The Army Corps is only now beginning its permit review. The Corps previously told ProPublica that it has concerns about possible harm to historic sites. The Corps said last week that it will be in touch with the Advisory Council on Historic Preservation this week and will then respond more formally.
Greenfield has already begun work on the land. In late May, it informed Wallace residents that it planned to drive large metal beams into the ground in a sugar cane field to determine whether construction could proceed as planned.
The Descendants Project, an organization that aims to build power among communities who trace their ancestry to people enslaved in the river parish communities, raised the prospect that the work could disturb the unmarked graves of enslaved people. As part of an ongoing lawsuit the group is pursuing, The Descendants Project asked a Louisiana judge to impose a restraining order on Greenfield’s planned “pre-construction” testing on the property.
“You’re talking about people’s final resting place,” Joy Banner, one of two sisters from Wallace who founded The Descendants Project, said on June 3 in a packed courtroom. “That’s why we are here today: because we don’t know where our ancestors are buried.”
Greenfield’s lawyer said that “there’s been no testimony at all about specific burials” in precisely the sites where the company planned to begin driving in piles. He claimed that Greenfield would incur financial losses if it was barred from beginning pile-driving work on its property.
The judge denied the emergency restraining order. Days later, the Army Corps separately refused a request from the Tulane University Environmental Law Clinic to stop the pile driving, saying it had no jurisdiction because the work on its own would not impact wetlands.

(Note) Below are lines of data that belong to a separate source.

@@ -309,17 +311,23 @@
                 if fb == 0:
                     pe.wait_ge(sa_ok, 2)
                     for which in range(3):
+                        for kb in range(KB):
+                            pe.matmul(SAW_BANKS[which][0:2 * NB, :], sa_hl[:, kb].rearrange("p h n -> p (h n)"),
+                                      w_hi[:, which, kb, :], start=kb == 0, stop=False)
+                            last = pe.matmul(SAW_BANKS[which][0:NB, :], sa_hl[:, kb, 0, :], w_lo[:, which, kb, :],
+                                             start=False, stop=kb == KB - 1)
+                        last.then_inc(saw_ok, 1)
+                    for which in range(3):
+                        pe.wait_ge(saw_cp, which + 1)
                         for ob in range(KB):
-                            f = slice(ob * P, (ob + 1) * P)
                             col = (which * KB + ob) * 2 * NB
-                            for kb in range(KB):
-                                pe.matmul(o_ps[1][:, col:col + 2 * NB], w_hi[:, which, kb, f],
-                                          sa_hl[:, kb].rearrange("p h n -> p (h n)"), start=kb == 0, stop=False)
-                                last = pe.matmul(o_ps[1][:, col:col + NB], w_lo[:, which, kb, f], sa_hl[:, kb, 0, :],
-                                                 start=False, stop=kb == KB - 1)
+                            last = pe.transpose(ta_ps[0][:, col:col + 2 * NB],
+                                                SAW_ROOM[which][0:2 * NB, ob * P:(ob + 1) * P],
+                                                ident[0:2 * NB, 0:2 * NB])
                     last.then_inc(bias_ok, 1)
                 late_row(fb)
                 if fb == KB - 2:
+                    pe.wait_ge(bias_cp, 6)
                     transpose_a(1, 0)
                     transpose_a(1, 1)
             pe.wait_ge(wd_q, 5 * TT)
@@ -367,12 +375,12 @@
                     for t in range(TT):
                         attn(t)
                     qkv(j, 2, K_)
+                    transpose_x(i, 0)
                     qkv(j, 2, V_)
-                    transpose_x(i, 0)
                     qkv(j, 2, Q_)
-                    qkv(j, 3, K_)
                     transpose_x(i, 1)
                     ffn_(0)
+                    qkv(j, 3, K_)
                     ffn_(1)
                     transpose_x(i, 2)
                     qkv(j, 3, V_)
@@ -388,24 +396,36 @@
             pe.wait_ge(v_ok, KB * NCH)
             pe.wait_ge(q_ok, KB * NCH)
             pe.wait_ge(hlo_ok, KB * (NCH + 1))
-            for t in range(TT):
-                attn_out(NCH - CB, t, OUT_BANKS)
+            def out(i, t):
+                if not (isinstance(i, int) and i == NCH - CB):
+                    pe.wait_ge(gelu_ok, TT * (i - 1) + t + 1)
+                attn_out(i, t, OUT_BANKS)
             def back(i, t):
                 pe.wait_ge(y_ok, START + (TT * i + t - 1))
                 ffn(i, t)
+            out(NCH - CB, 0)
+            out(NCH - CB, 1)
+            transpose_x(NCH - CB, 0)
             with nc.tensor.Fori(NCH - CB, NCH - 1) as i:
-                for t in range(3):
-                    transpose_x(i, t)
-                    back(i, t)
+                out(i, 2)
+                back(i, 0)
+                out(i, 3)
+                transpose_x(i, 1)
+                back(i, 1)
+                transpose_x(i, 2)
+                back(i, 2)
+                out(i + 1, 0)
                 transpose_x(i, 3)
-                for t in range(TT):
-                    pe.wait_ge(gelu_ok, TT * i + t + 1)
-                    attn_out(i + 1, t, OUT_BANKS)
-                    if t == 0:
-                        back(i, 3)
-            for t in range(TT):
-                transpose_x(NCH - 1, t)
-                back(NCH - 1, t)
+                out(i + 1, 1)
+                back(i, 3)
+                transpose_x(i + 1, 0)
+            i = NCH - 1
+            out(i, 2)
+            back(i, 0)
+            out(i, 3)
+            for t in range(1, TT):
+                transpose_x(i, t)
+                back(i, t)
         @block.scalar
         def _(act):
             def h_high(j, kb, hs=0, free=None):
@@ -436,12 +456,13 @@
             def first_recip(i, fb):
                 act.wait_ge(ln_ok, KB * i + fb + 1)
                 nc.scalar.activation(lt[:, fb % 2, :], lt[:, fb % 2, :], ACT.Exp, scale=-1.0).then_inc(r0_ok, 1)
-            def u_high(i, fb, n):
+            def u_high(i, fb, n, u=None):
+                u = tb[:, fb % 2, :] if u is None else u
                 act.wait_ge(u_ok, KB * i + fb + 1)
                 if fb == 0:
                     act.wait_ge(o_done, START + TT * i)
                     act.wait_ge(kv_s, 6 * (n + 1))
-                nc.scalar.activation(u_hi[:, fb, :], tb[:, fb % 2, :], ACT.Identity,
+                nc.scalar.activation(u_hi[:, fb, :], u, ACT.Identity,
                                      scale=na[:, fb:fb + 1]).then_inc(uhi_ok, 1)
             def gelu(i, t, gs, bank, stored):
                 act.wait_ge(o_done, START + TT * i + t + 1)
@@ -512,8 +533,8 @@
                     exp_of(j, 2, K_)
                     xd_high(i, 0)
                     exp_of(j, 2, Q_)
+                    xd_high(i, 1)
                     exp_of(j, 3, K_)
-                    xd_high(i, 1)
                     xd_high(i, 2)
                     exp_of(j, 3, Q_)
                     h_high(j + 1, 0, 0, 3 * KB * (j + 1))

Greenfield’s builders began pounding massive beams into the ground near the Banners’ family home on June 17 and continued the work on June 20 — a federal holiday commemorating Juneteenth, which celebrates the emancipation of enslaved people.
“I think they are trying to send the message that this project can’t be stopped, and that they’re moving forward,” said Jo Banner, Joy’s sister. “The cranes are there and they’re acting like they have the permit.”
In its letter, the Advisory Council on Historic Preservation made clear its belief that the permit, and Greenfield’s plans, should not be treated as an inevitability, and it reminded the Corps of its responsibility to consider environmental justice in permitting decisions. “A federal agency should consider alternatives in a way that gives full consideration to the effects of that undertaking on historic properties,” the letter said.